お酒に含まれるエチルアルコール(エタノール)を、短時間のうちに大量摂取することが原因になります。大量摂取によって血中アルコール濃度が上昇し、アルコールの毒性によって中毒状態になります。お酒への体質ではなく、あくまでも血中のアルコール濃度や飲んだアルコールの量に比例し、誰でもが陥る急性中毒です。

急性アルコール中毒の治療方法

酩酊状態の度合いによって対処法はさまざまです。エタノールには解毒薬は無いため、対症療法としては、主に点滴や強制利尿を実施し、体外にエタノールを排出させる治療法を行うことが多いようです。

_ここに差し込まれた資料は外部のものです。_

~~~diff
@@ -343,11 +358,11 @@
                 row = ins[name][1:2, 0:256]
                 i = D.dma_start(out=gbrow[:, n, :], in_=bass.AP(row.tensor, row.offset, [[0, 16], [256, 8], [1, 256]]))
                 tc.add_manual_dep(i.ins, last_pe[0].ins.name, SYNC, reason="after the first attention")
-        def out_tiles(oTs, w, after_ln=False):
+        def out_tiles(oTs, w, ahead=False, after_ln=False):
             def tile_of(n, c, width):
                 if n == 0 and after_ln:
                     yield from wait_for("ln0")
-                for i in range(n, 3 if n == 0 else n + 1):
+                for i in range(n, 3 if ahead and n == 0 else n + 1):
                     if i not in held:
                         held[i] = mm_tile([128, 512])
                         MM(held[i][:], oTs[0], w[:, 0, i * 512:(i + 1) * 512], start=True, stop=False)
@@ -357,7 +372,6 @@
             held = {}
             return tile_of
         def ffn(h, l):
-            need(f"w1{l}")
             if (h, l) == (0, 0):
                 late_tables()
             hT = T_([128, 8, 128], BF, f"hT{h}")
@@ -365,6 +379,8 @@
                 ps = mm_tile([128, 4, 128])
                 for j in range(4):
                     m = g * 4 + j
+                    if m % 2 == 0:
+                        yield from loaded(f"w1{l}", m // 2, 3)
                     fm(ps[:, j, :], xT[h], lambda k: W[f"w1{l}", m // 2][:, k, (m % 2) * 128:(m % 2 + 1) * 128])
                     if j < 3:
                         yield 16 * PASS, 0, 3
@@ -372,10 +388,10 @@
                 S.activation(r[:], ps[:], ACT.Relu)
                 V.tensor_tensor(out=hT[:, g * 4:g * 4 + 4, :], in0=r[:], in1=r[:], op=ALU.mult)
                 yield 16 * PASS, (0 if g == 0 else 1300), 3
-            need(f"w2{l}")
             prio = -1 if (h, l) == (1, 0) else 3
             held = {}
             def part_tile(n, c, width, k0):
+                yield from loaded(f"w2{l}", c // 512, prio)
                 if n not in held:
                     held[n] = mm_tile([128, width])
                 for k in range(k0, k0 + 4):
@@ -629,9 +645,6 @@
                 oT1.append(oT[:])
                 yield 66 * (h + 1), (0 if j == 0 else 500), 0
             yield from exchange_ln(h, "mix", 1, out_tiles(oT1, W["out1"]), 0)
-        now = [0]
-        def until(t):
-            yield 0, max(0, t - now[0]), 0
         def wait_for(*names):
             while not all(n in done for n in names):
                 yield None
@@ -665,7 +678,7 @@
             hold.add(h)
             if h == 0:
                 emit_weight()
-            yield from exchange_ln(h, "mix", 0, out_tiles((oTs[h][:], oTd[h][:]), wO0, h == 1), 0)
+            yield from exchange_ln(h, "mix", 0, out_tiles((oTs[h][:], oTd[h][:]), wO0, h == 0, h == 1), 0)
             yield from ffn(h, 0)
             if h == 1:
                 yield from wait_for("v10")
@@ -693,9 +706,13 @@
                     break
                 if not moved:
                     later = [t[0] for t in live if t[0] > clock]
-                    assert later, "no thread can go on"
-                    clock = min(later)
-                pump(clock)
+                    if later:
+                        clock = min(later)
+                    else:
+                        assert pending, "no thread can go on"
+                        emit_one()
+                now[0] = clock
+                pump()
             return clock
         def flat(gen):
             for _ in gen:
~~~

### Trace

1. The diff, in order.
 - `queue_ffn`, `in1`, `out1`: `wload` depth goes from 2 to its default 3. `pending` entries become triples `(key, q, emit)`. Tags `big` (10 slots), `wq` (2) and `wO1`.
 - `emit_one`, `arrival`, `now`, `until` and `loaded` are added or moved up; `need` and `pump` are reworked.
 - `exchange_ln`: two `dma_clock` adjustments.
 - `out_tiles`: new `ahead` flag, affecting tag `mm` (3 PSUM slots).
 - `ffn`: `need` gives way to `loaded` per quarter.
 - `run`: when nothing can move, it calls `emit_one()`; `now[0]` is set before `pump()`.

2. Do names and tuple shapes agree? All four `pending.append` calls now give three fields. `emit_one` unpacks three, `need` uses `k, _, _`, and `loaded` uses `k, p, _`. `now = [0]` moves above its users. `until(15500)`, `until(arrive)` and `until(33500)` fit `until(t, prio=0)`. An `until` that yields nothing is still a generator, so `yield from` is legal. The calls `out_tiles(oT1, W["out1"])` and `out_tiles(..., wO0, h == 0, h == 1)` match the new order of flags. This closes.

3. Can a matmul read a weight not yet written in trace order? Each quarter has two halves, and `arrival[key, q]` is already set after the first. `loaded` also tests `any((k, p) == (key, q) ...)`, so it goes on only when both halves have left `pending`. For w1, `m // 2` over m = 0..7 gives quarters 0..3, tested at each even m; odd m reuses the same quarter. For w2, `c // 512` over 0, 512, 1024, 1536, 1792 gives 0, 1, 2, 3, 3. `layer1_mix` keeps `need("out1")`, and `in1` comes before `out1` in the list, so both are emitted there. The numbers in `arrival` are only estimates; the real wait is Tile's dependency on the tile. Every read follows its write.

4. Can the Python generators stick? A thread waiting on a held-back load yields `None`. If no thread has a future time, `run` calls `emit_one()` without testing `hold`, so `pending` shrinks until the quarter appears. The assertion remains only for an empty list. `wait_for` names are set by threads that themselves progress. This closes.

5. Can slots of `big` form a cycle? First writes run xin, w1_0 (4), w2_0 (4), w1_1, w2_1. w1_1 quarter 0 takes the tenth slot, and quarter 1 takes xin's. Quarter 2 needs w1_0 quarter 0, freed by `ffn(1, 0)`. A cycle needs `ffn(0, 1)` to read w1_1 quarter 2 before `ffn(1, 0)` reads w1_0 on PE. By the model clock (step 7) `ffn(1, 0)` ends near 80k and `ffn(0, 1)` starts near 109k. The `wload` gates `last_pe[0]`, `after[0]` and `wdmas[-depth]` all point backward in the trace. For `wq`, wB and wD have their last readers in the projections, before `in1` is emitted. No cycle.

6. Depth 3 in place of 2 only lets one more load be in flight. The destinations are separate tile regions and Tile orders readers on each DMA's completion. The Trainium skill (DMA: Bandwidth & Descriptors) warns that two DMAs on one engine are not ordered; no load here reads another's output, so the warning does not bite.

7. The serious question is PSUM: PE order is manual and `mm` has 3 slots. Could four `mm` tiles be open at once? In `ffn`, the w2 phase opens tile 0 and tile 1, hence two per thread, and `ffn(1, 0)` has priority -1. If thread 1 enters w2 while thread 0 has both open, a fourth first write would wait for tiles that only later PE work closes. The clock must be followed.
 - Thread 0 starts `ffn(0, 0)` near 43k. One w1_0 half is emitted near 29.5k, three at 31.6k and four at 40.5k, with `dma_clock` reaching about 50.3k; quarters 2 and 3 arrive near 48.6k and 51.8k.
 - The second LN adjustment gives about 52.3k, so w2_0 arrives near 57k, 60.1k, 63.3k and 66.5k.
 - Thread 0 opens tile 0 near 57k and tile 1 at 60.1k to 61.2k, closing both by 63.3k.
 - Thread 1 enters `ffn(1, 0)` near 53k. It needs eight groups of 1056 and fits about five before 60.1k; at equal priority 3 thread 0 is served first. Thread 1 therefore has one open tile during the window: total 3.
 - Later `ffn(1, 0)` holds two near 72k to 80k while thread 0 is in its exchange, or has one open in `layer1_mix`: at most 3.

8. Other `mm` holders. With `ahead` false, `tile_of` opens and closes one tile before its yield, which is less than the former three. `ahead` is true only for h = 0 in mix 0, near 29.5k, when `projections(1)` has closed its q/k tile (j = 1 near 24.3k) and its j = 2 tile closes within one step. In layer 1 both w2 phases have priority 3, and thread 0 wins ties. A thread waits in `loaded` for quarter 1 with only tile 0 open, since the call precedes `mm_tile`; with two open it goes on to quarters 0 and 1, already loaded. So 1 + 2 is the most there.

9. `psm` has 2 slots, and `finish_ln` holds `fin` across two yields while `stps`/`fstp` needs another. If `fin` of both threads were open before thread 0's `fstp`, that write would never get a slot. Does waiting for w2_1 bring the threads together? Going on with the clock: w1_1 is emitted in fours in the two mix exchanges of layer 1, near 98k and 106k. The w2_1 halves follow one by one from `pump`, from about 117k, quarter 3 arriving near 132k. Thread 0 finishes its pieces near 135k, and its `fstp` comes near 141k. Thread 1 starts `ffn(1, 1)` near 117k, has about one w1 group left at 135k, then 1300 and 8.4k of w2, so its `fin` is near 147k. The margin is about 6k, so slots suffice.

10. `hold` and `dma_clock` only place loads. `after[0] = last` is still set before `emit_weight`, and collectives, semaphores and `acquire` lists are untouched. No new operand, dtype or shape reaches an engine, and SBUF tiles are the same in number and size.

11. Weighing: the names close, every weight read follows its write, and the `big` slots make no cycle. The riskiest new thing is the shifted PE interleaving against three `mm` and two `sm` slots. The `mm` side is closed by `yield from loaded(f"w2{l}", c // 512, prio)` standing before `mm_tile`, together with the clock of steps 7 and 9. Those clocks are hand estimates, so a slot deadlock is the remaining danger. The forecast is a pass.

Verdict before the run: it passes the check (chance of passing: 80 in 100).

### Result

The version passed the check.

また、重症の場合は、意識障害による窒息を防ぐために、気道確保を行い、ICUでの治療や入院が必要となることがあります。

急性アルコール中毒の予防・対策方法

1.自分の適量を知り、常にその日の体調にも注意して、飲酒をする。
2.飲み始めの30分くらいは、意識的にゆっくり飲むようにする。
3.空腹時には飲酒を避け、食事を取りながら飲酒をする。
4.短時間に多量の飲酒(イッキ飲み)は、絶対にしない。
5.自分のペースで飲む。
予防することで急性中毒は防げるので、無理な飲み方はしないようにしましょう。

酔いつぶれた人を介護する場合

① 一人にせず、誰かが必ず付き添い、呼吸や脈を時々確認する。
②嘔吐物で窒息することがあるので仰向けにせず、横向きに寝かせる(回復体位)
※自分で吐けない場合、無理に吐かせないようにしましょう。
③吐しゃ物は、しっかり拭き取ってあげましょう。
③ベルトやネクタイなどの締め付けているものを外し、衣服を緩める。
④急性アルコール中毒になると体温が下がるため、上衣などを掛けて体を温める。
⑤意識がある場合は、水分補給をし、血中アルコール濃度を下げます。
⑥時々、息をしているか、脈はあるか、確認をしましょう

下記の症状があったら救急車の手配を!

・意識がない(体を揺すっても、呼びかけても反応しない)
・全身が冷えきって冷たい
・呼吸の仕方が普通ではない
・大量の血や、食べ物を吐いている
・失禁している
・倒れて口から泡を吹いている
命にかかわる症状です!すぐ119に通報しましょう!

急性アルコール中毒にならないための注意事項

1.自分の適量を知り、その日の体調にも注意する
2.短時間に多量の飲酒(イッキ飲み)はしない
3.お酒に弱い人は、周囲の人に飲めないことを伝える
4.飲酒の無理強いはしない
5.酔った人がいたら、一人にしないようにする
6.吐いた場合は、横向きに寝かせ(回復体位)、介抱する

※回復体位が長時間になる場合は、下になった部分が血液の循環が悪くなるため、約30分ごとに反対向きの回復体位にしましょう。